Il secondo numero del 2009 di Theatre Research International si segnala per la particolare ricchezza di contributi, che prendono corpo dall’indagine del concetto di temporalità, intesa come la relazione tra passato presente e futuro, e che ne fanno uno dei numeri più densi.

 

Nell’«Introduzione» (Poetics and Politics of the Future: Reverberations and Continuations of Cultural Practices from Jewish/Israeli and German Perspectives), a cura di Erika Fischer e Christel Weiler, viene fatto il punto della situazione circa il progetto di ricerca portato avanti in cooperazione dai dipartimenti di teatro dell’Università di Tel Aviv e della Freie Universität Berlin, e sovvenzionato dalla israelo-tedesca Foundation for Scientific Research and Development. Questo focalizza due questioni critiche: in che modo è possibile analizzare e interpretare il futuro come una categoria teoretica e temporale, in relazione alla performance; quali sono i temi e gli argomenti che possono essere sviluppati per esprimere le plurime modalità di riflessione sia politica che poetica (all’interno della performance e attraverso di essa, sempre in relazione al futuro) in relazione ai concetti di identità, creazione artistica, trasferimento e concezione culturali dell’“altro”. Fischer e Weiler propongono alcune riflessioni teoriche che servano da impalcatura per le indagini in relazione al primo quesito.
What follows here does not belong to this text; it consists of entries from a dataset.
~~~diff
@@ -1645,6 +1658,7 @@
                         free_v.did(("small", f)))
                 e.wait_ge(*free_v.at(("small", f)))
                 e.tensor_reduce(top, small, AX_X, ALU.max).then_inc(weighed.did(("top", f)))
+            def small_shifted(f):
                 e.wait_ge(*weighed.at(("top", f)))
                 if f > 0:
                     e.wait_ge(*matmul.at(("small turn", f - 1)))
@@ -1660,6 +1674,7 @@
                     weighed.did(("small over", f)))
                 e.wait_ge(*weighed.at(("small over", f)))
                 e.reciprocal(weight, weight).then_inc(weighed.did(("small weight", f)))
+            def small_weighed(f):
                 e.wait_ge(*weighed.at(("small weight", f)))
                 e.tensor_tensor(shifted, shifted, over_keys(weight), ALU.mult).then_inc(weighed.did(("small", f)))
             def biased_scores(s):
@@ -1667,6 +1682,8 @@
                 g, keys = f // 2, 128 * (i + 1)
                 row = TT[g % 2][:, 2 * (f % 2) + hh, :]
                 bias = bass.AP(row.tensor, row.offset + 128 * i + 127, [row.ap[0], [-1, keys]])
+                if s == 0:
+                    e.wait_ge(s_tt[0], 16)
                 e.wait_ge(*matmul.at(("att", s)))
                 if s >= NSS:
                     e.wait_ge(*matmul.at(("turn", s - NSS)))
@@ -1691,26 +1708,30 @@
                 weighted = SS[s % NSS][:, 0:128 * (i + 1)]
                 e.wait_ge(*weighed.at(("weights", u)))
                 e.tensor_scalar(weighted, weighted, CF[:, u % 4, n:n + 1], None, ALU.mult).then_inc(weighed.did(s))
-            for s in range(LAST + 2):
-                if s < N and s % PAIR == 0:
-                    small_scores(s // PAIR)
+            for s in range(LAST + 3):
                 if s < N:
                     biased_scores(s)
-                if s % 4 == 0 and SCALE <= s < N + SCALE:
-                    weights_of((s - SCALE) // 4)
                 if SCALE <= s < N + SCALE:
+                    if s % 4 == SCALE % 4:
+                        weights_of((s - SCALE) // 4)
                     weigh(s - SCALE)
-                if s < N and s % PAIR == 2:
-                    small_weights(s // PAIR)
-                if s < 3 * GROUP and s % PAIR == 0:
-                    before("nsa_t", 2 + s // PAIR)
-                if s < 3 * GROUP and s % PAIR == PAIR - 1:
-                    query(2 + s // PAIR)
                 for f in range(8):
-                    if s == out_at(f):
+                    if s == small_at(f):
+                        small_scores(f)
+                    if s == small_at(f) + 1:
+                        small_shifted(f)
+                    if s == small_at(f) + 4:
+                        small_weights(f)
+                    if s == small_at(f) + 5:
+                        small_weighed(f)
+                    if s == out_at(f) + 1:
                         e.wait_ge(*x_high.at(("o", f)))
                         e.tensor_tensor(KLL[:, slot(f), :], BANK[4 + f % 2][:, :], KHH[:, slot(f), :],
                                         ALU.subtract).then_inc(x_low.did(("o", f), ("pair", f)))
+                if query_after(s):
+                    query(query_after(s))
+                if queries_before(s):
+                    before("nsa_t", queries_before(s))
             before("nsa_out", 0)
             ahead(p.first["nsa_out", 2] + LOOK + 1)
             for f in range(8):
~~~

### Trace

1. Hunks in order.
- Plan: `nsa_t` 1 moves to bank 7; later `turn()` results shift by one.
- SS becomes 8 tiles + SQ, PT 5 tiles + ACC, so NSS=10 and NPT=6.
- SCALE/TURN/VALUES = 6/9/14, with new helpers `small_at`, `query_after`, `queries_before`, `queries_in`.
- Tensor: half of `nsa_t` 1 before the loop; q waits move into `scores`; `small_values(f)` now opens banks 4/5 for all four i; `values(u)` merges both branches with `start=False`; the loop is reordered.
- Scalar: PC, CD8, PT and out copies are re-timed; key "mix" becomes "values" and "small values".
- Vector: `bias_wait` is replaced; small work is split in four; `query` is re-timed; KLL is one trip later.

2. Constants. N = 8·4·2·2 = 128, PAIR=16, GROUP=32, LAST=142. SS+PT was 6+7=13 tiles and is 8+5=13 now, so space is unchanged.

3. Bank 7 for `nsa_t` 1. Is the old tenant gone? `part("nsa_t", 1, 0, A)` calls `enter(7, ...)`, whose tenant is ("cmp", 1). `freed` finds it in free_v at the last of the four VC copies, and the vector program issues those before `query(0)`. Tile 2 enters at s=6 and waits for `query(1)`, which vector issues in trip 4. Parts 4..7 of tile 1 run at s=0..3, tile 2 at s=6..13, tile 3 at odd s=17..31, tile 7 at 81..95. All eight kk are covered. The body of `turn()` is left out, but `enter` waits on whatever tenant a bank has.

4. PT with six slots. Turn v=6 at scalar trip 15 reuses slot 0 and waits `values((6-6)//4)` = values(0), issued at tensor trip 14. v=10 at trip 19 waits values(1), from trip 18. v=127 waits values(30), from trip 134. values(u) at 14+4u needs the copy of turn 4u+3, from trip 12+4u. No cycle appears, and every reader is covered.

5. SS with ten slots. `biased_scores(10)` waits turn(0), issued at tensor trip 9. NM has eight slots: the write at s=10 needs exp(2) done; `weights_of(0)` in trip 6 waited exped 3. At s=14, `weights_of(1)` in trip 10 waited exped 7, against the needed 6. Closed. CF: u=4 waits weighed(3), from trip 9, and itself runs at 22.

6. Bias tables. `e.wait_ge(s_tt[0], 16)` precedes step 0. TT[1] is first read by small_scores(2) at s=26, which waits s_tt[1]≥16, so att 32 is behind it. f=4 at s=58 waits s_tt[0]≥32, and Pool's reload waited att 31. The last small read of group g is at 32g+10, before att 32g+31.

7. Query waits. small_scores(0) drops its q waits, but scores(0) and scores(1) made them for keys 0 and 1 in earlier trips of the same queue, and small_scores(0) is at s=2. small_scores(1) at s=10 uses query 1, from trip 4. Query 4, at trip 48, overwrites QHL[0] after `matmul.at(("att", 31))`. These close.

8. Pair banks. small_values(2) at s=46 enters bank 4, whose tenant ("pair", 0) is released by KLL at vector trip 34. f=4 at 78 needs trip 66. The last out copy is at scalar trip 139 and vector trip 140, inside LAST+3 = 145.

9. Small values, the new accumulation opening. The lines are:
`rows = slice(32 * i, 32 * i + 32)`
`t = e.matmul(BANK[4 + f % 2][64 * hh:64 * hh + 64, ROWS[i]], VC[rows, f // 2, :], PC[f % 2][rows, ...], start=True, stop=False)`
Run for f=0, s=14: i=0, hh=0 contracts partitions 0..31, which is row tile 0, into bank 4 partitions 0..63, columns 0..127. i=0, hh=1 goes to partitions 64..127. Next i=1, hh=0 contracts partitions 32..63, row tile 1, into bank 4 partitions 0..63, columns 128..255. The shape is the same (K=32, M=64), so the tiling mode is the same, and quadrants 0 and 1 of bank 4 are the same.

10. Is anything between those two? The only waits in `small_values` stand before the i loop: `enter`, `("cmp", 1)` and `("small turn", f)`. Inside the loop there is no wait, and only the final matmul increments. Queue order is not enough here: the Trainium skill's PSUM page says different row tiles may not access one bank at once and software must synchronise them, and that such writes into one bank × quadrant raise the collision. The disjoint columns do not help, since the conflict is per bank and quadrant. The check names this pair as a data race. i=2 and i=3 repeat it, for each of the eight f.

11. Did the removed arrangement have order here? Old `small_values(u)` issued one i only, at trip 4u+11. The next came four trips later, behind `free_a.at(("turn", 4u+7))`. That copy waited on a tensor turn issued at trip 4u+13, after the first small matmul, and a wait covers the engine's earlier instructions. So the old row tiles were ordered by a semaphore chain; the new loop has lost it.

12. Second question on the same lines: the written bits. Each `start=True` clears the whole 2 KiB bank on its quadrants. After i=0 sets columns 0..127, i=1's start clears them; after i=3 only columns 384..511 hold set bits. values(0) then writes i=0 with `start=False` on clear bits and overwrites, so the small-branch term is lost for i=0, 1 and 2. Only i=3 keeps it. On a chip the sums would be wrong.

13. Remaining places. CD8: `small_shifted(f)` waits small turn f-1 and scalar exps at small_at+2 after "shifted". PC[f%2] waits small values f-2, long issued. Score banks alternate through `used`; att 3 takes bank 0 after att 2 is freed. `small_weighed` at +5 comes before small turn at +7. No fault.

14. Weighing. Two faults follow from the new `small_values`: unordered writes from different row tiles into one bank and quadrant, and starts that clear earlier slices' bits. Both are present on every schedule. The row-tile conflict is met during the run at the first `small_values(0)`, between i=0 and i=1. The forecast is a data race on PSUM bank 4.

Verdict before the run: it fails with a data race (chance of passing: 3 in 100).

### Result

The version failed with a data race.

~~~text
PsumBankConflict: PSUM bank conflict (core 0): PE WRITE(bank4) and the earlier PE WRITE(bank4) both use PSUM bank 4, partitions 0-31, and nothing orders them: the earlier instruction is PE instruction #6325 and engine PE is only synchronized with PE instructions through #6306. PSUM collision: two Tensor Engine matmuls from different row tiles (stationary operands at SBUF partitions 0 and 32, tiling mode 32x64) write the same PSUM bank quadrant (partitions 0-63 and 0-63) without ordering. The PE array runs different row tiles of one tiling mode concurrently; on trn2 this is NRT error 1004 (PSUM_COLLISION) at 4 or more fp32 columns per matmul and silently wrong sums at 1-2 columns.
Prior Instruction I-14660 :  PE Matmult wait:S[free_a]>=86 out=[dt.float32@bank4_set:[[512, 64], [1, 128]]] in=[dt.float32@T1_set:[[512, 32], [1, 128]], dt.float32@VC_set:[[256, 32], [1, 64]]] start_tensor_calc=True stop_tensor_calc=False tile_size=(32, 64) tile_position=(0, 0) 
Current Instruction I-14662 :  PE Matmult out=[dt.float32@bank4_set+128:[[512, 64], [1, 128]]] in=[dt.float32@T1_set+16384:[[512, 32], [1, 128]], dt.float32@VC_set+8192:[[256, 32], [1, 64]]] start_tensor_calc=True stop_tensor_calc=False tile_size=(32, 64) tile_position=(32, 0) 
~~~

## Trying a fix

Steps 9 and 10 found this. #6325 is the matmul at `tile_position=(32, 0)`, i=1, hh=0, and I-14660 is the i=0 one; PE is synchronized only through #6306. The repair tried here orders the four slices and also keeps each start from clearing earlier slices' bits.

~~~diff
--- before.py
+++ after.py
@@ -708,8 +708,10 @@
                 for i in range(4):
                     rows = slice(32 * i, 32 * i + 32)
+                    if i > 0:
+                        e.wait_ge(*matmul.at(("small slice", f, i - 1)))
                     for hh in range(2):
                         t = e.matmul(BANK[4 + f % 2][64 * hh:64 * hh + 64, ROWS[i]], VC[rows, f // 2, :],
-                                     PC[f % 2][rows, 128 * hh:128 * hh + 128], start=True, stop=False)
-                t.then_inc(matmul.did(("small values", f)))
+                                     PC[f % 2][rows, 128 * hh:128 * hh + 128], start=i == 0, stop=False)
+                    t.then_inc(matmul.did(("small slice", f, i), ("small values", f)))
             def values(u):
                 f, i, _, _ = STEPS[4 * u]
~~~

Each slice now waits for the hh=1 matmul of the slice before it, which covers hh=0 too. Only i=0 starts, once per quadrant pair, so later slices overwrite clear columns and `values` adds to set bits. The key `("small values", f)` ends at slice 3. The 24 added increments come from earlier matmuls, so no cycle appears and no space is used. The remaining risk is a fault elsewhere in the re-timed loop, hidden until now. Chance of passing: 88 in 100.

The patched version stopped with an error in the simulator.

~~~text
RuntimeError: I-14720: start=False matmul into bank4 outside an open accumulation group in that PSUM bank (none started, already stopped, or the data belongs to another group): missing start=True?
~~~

Le teorie espresse sono poi verificate dai quattordici articoli che riflettono su diverse performance, per evidenziare come esse siano effettivamente «future-oriented» o, meglio, «future-generating».

 

I primi tre saggi si focalizzano intorno al concetto di “fine”, intesa nei suoi molteplici campi semantici. Benjamin Wihstutz, (Anticipating the End: Thoughts on the Spectator and the Temporality of Dasein), facendo riferimento alla nozione di “anticipazione della morte” (Vorlaufen) di Heidegger, sottolinea come qualsiasi flash forward sulla fine di una performance riesca a presentare appieno la provvisorietà del Dasein, dell’esistenza. Sharon Aronson-Lehavi (‘The End’: Mythical Futures in Avant-Garde Mystery Plays), chiarisce come la “Fine dei Giorni” sia parte costitutiva della drammaturgia dei mystery plays medievali, che presentano il mondo dalla creazione alla morte, e finiscono con l’avveniristico episodio del Giudizio Finale. I modern mysteries (focus del saggio) rappresentazioni contemporanee e avanguardistiche dei testi biblici, pur muovendo dalle scritture della tradizione, si aprono a nuovi filoni drammaturgici, creando un fenomeno potentemente moderno. Nina Tecklenburg (The Potential of the End(ing): Anticipated Nostalgia in To the Dogs by Lone Twin) analizza il processo alla base della rappresentazione del finale dello spettacolo in oggetto. To the Dogs metaforizza il suggestivo incontro-scontro dei diversi tempi in cui si svolgono gli eventi, mediante un uso straniato di due modalità comunicative normalmente contrapposte: l’evento scenico (il presente) e il racconto narrativo (il passato). «In this process the performance is transformed into a myth, in which the event is anticipated as a closed story, even though it is still about to happen».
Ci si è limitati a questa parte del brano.